A marca da dinamite não torna venerável nada, mas aquela venerabilidade especial da Imagem que está no nosso Oratório — há uma venerabilidade que por assim dizer flutua ali em volta, e que por assim dizer sai do Oratório e forma como que uma roda que chega até o meio fio da calçada, um nimbo de venerabilidade que se desprende daquilo e que é uma graça, uma espécie de carisma de venerabilidade por onde não há uma pessoa que passando lá continue a falar alto. Todo o mundo baixa a voz e se sente ao menos de passagem, recolhido diante daquela imagem quando passa por aquele lado da calçada. É uma imagem que contagia tanto de veneração que as pessoas que não gostam de venerar fazem uma coisa que é uma das maiores homenagens à imagem: passam longe. Atestando por aí que se passarem perto algo se desprende daquela imagem que as atinge; fugindo elas reconhecem um imponderável; reconhecendo esse imponderável elas glorificam a Nossa Senhora. Isto é a venerabilidade.
Eu não sei de uma imagem verdadeiramente católica que possa não incutir veneração, eu não sei de nada católico que não seja venerável e quando se os senhores virem alguma coisa que não é venerável, os senhores sob minha responsabilidade, podem dizer desde logo: ali não está o sinal distintivo da Igreja, ali não esta o espírito próprio da Igreja Católica. O espírito próprio da Igreja Católica é comunicar uma nota de respeitabilidade e de venerabilidade a tudo. A Igreja não toca em nada sem enobrecer aquilo que tocou, e não há verdadeira nobreza que não se distinga pela nota da venerabilidade. A sacralidade é a mais alta expressão da venerabilidade.
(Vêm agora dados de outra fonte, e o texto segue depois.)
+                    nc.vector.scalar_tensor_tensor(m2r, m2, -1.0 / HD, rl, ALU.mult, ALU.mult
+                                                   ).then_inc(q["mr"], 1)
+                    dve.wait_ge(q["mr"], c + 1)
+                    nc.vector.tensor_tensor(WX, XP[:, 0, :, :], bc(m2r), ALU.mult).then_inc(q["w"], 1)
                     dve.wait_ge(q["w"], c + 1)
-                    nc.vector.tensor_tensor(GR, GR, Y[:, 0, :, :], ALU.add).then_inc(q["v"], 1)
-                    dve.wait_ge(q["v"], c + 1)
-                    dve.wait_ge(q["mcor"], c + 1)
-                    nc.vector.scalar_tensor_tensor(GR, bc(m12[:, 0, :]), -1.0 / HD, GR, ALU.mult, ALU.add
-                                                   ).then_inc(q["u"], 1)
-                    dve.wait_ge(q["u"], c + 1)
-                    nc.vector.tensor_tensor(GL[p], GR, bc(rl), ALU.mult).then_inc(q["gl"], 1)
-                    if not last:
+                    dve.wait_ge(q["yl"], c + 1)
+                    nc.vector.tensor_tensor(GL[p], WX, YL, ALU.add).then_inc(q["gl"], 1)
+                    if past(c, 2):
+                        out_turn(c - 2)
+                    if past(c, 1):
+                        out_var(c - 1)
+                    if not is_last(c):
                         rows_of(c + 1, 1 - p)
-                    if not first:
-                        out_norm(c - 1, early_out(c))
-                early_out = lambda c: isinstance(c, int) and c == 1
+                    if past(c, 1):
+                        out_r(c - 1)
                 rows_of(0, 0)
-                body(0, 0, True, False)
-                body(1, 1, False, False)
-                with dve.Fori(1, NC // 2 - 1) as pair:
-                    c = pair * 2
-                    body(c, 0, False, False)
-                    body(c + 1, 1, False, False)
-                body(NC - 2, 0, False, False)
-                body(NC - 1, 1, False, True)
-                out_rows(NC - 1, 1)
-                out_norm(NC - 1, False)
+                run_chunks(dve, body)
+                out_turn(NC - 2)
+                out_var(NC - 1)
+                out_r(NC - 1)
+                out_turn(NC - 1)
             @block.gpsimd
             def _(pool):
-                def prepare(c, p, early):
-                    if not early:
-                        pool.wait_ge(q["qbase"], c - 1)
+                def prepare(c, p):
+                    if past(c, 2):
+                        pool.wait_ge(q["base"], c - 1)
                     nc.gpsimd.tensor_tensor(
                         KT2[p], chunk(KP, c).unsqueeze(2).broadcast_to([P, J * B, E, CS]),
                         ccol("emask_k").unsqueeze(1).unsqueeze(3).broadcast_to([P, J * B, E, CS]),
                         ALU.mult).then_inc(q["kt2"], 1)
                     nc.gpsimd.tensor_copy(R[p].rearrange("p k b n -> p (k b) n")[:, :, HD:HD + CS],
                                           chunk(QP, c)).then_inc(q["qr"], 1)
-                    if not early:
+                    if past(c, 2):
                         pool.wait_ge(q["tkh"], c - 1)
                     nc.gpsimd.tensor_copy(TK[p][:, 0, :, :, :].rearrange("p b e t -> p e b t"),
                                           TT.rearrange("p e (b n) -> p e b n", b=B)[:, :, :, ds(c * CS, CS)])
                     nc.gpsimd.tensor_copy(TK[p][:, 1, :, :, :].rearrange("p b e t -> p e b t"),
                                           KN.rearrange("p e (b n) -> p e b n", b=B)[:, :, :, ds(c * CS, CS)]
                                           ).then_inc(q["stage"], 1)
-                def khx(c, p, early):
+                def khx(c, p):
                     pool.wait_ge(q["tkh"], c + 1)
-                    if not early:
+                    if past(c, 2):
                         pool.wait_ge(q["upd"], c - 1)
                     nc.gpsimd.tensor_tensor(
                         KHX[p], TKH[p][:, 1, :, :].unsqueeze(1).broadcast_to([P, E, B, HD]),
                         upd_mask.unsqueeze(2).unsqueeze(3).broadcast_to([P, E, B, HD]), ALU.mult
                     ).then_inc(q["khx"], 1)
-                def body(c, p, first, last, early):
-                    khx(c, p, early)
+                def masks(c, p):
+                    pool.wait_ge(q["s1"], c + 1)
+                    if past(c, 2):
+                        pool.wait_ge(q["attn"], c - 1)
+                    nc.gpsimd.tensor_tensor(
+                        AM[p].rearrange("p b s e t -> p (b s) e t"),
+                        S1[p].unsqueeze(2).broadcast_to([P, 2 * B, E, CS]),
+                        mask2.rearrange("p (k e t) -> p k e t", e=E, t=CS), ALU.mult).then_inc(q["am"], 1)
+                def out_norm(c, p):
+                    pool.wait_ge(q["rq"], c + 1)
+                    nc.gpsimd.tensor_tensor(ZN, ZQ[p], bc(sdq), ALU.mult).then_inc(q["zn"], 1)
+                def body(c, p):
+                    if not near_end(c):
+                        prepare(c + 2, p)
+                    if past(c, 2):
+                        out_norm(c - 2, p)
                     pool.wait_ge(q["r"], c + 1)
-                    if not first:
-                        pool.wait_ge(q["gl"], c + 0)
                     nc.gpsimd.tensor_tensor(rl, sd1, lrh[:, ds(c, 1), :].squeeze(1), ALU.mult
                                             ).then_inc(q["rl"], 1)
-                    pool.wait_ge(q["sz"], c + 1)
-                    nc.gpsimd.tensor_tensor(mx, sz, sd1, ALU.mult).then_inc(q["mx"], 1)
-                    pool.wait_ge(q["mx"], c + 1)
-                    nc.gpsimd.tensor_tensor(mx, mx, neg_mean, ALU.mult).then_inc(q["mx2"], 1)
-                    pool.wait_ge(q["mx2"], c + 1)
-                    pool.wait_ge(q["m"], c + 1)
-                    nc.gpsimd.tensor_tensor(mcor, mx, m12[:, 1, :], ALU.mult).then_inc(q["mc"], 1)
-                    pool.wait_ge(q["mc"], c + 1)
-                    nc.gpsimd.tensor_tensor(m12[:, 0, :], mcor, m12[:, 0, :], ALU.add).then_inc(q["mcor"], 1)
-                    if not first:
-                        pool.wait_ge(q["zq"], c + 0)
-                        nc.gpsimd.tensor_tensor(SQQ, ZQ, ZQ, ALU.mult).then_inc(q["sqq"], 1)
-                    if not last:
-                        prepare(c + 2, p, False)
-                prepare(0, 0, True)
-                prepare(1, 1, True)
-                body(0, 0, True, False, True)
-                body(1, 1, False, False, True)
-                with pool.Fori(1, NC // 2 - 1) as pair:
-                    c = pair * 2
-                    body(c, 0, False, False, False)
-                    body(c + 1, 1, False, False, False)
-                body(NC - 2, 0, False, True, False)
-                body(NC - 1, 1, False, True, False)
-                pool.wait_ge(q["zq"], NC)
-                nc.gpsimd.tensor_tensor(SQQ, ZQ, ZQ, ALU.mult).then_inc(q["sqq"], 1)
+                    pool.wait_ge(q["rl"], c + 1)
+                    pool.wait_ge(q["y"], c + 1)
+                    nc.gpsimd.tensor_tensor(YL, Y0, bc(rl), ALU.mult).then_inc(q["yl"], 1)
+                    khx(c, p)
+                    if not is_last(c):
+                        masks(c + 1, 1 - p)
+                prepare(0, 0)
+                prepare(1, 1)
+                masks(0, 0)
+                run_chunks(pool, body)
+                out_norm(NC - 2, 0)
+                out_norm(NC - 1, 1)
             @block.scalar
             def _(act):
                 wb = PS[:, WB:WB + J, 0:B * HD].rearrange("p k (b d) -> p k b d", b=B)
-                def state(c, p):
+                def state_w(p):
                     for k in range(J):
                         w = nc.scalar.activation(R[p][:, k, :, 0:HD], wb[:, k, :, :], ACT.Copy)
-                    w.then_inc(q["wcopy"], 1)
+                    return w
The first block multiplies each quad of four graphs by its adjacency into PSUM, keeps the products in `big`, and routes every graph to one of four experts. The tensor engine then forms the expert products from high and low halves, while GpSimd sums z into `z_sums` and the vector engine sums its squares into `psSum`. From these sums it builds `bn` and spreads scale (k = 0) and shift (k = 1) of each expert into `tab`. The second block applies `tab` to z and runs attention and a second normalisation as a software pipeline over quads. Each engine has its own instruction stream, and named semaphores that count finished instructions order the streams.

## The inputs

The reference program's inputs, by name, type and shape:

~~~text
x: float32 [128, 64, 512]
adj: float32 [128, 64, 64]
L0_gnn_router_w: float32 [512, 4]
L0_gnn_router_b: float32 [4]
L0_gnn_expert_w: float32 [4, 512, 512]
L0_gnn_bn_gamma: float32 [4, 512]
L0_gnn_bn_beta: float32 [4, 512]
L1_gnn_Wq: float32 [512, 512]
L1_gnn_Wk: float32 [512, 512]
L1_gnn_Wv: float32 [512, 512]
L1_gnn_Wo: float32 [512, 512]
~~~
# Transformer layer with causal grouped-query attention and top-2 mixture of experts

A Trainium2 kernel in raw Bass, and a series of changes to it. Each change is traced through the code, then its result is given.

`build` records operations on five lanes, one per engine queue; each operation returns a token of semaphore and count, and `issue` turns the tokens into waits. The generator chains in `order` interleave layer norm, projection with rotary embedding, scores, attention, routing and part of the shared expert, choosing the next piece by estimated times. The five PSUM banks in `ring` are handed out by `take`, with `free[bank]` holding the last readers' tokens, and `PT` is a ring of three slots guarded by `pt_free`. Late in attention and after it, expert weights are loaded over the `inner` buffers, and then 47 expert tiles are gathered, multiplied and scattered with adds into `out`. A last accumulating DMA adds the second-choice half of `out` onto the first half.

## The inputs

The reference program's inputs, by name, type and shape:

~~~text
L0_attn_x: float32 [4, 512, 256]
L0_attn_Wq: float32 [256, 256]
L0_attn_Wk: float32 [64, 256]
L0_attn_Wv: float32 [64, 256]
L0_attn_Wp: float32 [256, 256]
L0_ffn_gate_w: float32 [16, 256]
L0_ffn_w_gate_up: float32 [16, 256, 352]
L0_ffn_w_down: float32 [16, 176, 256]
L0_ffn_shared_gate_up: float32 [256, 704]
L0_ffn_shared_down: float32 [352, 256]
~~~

Isto vai para formar o nosso espírito contra duas espécies de influencias que nós recebemos: primeira, “heresia branca” expressa nessas imagens da igreja que olham com uma carinha assim que a gente não sabe o que dizer. Há um mosteiro aqui, um convento com um frade destes que concordam com tudo, muito bobo muito assim, coitado está fora de combate se é que alguma vez ele combateu na vida dele — bem, mas era um tipo assim desses tipos bem bons, os próprios frades do convento lhe tinham dado um apelido ruim “menino Jesus”. Por que? Por causa de algumas imagens do Menino Jesus que nhi…nhi…nhi… não é? Não. As coisas tem que ser veneráveis, tem que incutir respeito. Aí está Nosso Senhor Jesus Cristo, aí esta Nossa Senhora, aí está a igreja Católica.
E para defendê-los, em primeiro lugar contra isto; em segundo lugar contra outra forma de influencia que eu reputo também muito inconveniente e muito nociva que é exatamente essa espécie de otimismo cândido e engraçado de nossos dias, que não é senão uma espécie de bobeira oficializada. Pessoas corroídas de preocupação, que trabalharam o dia inteiro como mouros de olho afiado para pegar o que puderem, e que entretanto chegam na hora do jantar, à noite, estão tudo com umas carinhas de querubinzinhos inocentes — e querubim idiota, não querubim verdadeiro — caricatura de querubim.
É contra essas influencias que eu destaco o título de São Beda o Venerável. Como eu gostaria de ter conhecido São Beda o venerável, como me agrada imaginar vestido com grande toga beneditina, com um cajado na mão, e expondo numa voz grave numa idade que a voz começou a se tornar trêmula e que no tremor recebe uma espécie de quintessência de comunicação, de sabedoria, que antes disso não tinha recebido. Um porte que é mais desses portes de monumento do que de gente, quando um homem vai tomando um tal ar que ele vai ficando parecido com uma catedral. Então, ver São Beda o venerável, ajoelhar-me diante dele, oscular os pés dele, e implorar que ele me obtivesse de Nossa Senhora — para os senhores e para mim — algo dessa venerabilidade sem a qual ninguém é católico.